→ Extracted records
BEGIN

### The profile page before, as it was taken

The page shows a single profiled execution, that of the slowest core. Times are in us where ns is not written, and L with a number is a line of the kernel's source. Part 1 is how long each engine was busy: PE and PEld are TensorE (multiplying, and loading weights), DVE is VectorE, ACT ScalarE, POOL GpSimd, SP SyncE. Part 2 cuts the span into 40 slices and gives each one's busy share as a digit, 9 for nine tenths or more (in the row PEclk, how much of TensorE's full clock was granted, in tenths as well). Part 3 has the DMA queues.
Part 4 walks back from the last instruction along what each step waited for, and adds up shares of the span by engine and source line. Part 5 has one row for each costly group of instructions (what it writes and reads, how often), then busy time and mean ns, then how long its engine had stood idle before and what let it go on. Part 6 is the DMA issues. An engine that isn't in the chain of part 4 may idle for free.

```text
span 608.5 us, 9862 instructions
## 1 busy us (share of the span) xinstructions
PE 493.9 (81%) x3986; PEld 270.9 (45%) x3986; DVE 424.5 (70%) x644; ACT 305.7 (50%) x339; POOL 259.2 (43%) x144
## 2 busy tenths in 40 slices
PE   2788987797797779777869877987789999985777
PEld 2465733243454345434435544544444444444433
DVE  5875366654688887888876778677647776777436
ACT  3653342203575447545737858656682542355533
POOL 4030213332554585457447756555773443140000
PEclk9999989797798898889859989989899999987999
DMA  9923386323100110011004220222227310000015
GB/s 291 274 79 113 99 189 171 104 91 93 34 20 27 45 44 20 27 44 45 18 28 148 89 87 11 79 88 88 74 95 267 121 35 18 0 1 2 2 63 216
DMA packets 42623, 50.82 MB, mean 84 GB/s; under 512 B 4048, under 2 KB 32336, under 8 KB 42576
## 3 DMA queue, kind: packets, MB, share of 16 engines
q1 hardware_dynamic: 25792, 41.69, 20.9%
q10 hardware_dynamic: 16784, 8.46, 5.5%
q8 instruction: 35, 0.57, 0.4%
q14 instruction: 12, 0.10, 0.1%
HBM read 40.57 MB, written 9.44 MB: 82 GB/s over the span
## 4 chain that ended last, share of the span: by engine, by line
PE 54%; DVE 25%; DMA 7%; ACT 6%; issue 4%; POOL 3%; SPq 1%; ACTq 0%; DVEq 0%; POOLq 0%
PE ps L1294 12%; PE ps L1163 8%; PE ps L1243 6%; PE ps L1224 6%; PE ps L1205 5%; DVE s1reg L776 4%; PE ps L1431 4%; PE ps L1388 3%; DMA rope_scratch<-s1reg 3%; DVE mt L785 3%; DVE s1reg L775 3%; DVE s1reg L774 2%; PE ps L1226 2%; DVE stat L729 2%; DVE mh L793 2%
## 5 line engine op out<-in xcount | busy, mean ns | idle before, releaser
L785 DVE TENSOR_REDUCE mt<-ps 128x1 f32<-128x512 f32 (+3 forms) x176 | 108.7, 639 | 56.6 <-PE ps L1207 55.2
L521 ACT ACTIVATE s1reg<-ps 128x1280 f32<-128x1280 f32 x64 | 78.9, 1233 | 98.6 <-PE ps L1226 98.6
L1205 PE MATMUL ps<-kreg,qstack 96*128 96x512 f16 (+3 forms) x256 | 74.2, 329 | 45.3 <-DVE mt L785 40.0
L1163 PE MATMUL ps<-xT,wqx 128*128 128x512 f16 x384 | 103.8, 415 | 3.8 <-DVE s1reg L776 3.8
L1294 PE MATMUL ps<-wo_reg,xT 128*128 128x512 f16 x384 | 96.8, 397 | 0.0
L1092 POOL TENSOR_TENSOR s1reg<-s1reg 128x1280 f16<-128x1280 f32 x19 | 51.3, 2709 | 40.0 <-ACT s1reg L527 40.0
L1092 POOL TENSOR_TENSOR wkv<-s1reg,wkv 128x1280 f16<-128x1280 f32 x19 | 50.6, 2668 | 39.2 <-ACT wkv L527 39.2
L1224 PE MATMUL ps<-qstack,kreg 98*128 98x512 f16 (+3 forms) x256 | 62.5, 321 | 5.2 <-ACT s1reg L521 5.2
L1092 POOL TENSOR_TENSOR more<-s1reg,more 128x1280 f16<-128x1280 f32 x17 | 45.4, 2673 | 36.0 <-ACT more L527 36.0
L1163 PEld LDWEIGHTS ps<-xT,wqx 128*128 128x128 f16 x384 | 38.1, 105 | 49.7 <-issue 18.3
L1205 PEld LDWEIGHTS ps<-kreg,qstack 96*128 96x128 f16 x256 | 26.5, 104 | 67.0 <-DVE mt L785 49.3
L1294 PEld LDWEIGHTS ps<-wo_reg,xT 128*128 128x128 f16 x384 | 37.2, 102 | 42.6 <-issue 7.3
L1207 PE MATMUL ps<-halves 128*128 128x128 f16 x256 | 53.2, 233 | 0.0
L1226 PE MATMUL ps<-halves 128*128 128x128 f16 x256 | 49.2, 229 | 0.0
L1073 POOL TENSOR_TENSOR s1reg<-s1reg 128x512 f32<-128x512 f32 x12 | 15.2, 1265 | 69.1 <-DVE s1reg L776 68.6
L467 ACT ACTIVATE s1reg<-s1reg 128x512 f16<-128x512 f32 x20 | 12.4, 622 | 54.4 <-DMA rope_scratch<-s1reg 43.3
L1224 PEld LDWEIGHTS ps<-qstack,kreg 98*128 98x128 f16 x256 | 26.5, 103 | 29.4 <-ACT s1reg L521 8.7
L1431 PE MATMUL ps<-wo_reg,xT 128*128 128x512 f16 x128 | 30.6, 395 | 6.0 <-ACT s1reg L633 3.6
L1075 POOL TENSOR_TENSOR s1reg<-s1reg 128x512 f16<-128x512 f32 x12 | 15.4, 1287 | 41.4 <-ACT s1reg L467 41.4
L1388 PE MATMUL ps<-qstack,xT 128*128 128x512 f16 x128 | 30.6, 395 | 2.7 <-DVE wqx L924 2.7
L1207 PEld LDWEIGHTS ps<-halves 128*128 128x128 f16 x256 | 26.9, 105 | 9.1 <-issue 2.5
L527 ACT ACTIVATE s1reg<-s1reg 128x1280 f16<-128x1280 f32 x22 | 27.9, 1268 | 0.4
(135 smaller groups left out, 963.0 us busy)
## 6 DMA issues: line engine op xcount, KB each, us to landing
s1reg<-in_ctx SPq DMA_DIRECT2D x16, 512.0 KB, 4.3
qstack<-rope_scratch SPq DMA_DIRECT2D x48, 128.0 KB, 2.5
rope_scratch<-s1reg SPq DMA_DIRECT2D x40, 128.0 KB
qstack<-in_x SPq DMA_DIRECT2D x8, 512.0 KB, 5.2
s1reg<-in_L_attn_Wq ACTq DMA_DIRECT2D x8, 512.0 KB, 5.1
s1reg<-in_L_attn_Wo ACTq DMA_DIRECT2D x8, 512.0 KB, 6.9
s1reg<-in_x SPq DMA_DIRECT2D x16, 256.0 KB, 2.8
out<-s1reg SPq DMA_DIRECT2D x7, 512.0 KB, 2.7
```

END

→ ACTIVITY
All entries should be transcribed verbatim.

→ EXERCISE RESPONSE
### The profile page before, as it was taken

The page shows a single profiled execution, that of the slowest core. Times are in us where ns is not written, and L with a number is a line of the kernel's source. Part 1 is how long each engine was busy: PE and PEld are TensorE (multiplying, and loading weights), DVE is VectorE, ACT ScalarE, POOL GpSimd, SP SyncE. Part 2 cuts the span into 40 slices and gives each one's busy share as a digit, 9 for nine tenths or more (in the row PEclk, how much of TensorE's full clock was granted, in tenths as well). Part 3 has the DMA queues.
Part 4 walks back from the last instruction along what each step waited for, and adds up shares of the span by engine and source line. Part 5 has one row for each costly group of instructions (what it writes and reads, how often), then busy time and mean ns, then how long its engine had stood idle before and what let it go on. Part 6 is the DMA issues. An engine that isn't in the chain of part 4 may idle for free.

```text
span 608.5 us, 9862 instructions
## 1 busy us (share of the span) xinstructions
PE 493.9 (81%) x3986; PEld 270.9 (45%) x3986; DVE 424.5 (70%) x644; ACT 305.7 (50%) x339; POOL 259.2 (43%) x144
## 2 busy tenths in 40 slices
PE   2788987797797779777869877987789999985777
PEld 2465733243454345434435544544444444444433
DVE  5875366654688887888876778677647776777436
ACT  3653342203575447545737858656682542355533
POOL 4030213332554585457447756555773443140000
PEclk9999989797798898889859989989899999987999
DMA  9923386323100110011004220222227310000015
GB/s 291 274 79 113 99 189 171 104 91 93 34 20 27 45 44 20 27 44 45 18 28 148 89 87 11 79 88 88 74 95 267 121 35 18 0 1 2 2 63 216
DMA packets 42623, 50.82 MB, mean 84 GB/s; under 512 B 4048, under 2 KB 32336, under 8 KB 42576
## 3 DMA queue, kind: packets, MB, share of 16 engines
q1 hardware_dynamic: 25792, 41.69, 20.9%
q10 hardware_dynamic: 16784, 8.46, 5.5%
q8 instruction: 35, 0.57, 0.4%
q14 instruction: 12, 0.10, 0.1%
HBM read 40.57 MB, written 9.44 MB: 82 GB/s over the span
## 4 chain that ended last, share of the span: by engine, by line
PE 54%; DVE 25%; DMA 7%; ACT 6%; issue 4%; POOL 3%; SPq 1%; ACTq 0%; DVEq 0%; POOLq 0%
PE ps L1294 12%; PE ps L1163 8%; PE ps L1243 6%; PE ps L1224 6%; PE ps L1205 5%; DVE s1reg L776 4%; PE ps L1431 4%; PE ps L1388 3%; DMA rope_scratch<-s1reg 3%; DVE mt L785 3%; DVE s1reg L775 3%; DVE s1reg L774 2%; PE ps L1226 2%; DVE stat L729 2%; DVE mh L793 2%
## 5 line engine op out<-in xcount | busy, mean ns | idle before, releaser
L785 DVE TENSOR_REDUCE mt<-ps 128x1 f32<-128x512 f32 (+3 forms) x176 | 108.7, 639 | 56.6 <-PE ps L1207 55.2
L521 ACT ACTIVATE s1reg<-ps 128x1280 f32<-128x1280 f32 x64 | 78.9, 1233 | 98.6 <-PE ps L1226 98.6
L1205 PE MATMUL ps<-kreg,qstack 96*128 96x512 f16 (+3 forms) x256 | 74.2, 329 | 45.3 <-DVE mt L785 40.0
L1163 PE MATMUL ps<-xT,wqx 128*128 128x512 f16 x384 | 103.8, 415 | 3.8 <-DVE s1reg L776 3.8
L1294 PE MATMUL ps<-wo_reg,xT 128*128 128x512 f16 x384 | 96.8, 397 | 0.0
L1092 POOL TENSOR_TENSOR s1reg<-s1reg 128x1280 f16<-128x1280 f32 x19 | 51.3, 2709 | 40.0 <-ACT s1reg L527 40.0
L1092 POOL TENSOR_TENSOR wkv<-s1reg,wkv 128x1280 f16<-128x1280 f32 x19 | 50.6, 2668 | 39.2 <-ACT wkv L527 39.2
L1224 PE MATMUL ps<-qstack,kreg 98*128 98x512 f16 (+3 forms) x256 | 62.5, 321 | 5.2 <-ACT s1reg L521 5.2
L1092 POOL TENSOR_TENSOR more<-s1reg,more 128x1280 f16<-128x1280 f32 x17 | 45.4, 2673 | 36.0 <-ACT more L527 36.0
L1163 PEld LDWEIGHTS ps<-xT,wqx 128*128 128x128 f16 x384 | 38.1, 105 | 49.7 <-issue 18.3
L1205 PEld LDWEIGHTS ps<-kreg,qstack 96*128 96x128 f16 x256 | 26.5, 104 | 67.0 <-DVE mt L785 49.3
L1294 PEld LDWEIGHTS ps<-wo_reg,xT 128*128 128x128 f16 x384 | 37.2, 102 | 42.6 <-issue 7.3
L1207 PE MATMUL ps<-halves 128*128 128x128 f16 x256 | 53.2, 233 | 0.0
L1226 PE MATMUL ps<-halves 128*128 128x128 f16 x256 | 49.2, 229 | 0.0
L1073 POOL TENSOR_TENSOR s1reg<-s1reg 128x512 f32<-128x512 f32 x12 | 15.2, 1265 | 69.1 <-DVE s1reg L776 68.6
L467 ACT ACTIVATE s1reg<-s1reg 128x512 f16<-128x512 f32 x20 | 12.4, 622 | 54.4 <-DMA rope_scratch<-s1reg 43.3
L1224 PEld LDWEIGHTS ps<-qstack,kreg 98*128 98x128 f16 x256 | 26.5, 103 | 29.4 <-ACT s1reg L521 8.7
L1431 PE MATMUL ps<-wo_reg,xT 128*128 128x512 f16 x128 | 30.6, 395 | 6.0 <-ACT s1reg L633 3.6
L1075 POOL TENSOR_TENSOR s1reg<-s1reg 128x512 f16<-128x512 f32 x12 | 15.4, 1287 | 41.4 <-ACT s1reg L467 41.4
L1388 PE MATMUL ps<-qstack,xT 128*128 128x512 f16 x128 | 30.6, 395 | 2.7 <-DVE wqx L924 2.7
L1207 PEld LDWEIGHTS ps<-halves 128*128 128x128 f16 x256 | 26.9, 105 | 9.1 <-issue 2.5
L527 ACT ACTIVATE s1reg<-s1reg 128x1280 f16<-128x1280 f32 x22 | 27.9, 1268 | 0.4
(135 smaller groups left out, 963.0 us busy)
## 6 DMA issues: line engine op xcount, KB each, us to landing
s1reg<-in_ctx SPq DMA_DIRECT2D x16, 512.0 KB, 4.3
qstack<-rope_scratch SPq DMA_DIRECT2D x48, 128.0 KB, 2.5
rope_scratch<-s1reg SPq DMA_DIRECT2D x40, 128.0 KB
qstack<-in_x SPq DMA_DIRECT2D x8, 512.0 KB, 5.2
s1reg<-in_L_attn_Wq ACTq DMA_DIRECT2D x8, 512.0 KB, 5.1
s1reg<-in_L_attn_Wo ACTq DMA_DIRECT2D x8, 512.0 KB, 6.9
s1reg<-in_x SPq DMA_DIRECT2D x16, 256.0 KB, 2.8
out<-s1reg SPq DMA_DIRECT2D x7, 512.0 KB, 2.7
```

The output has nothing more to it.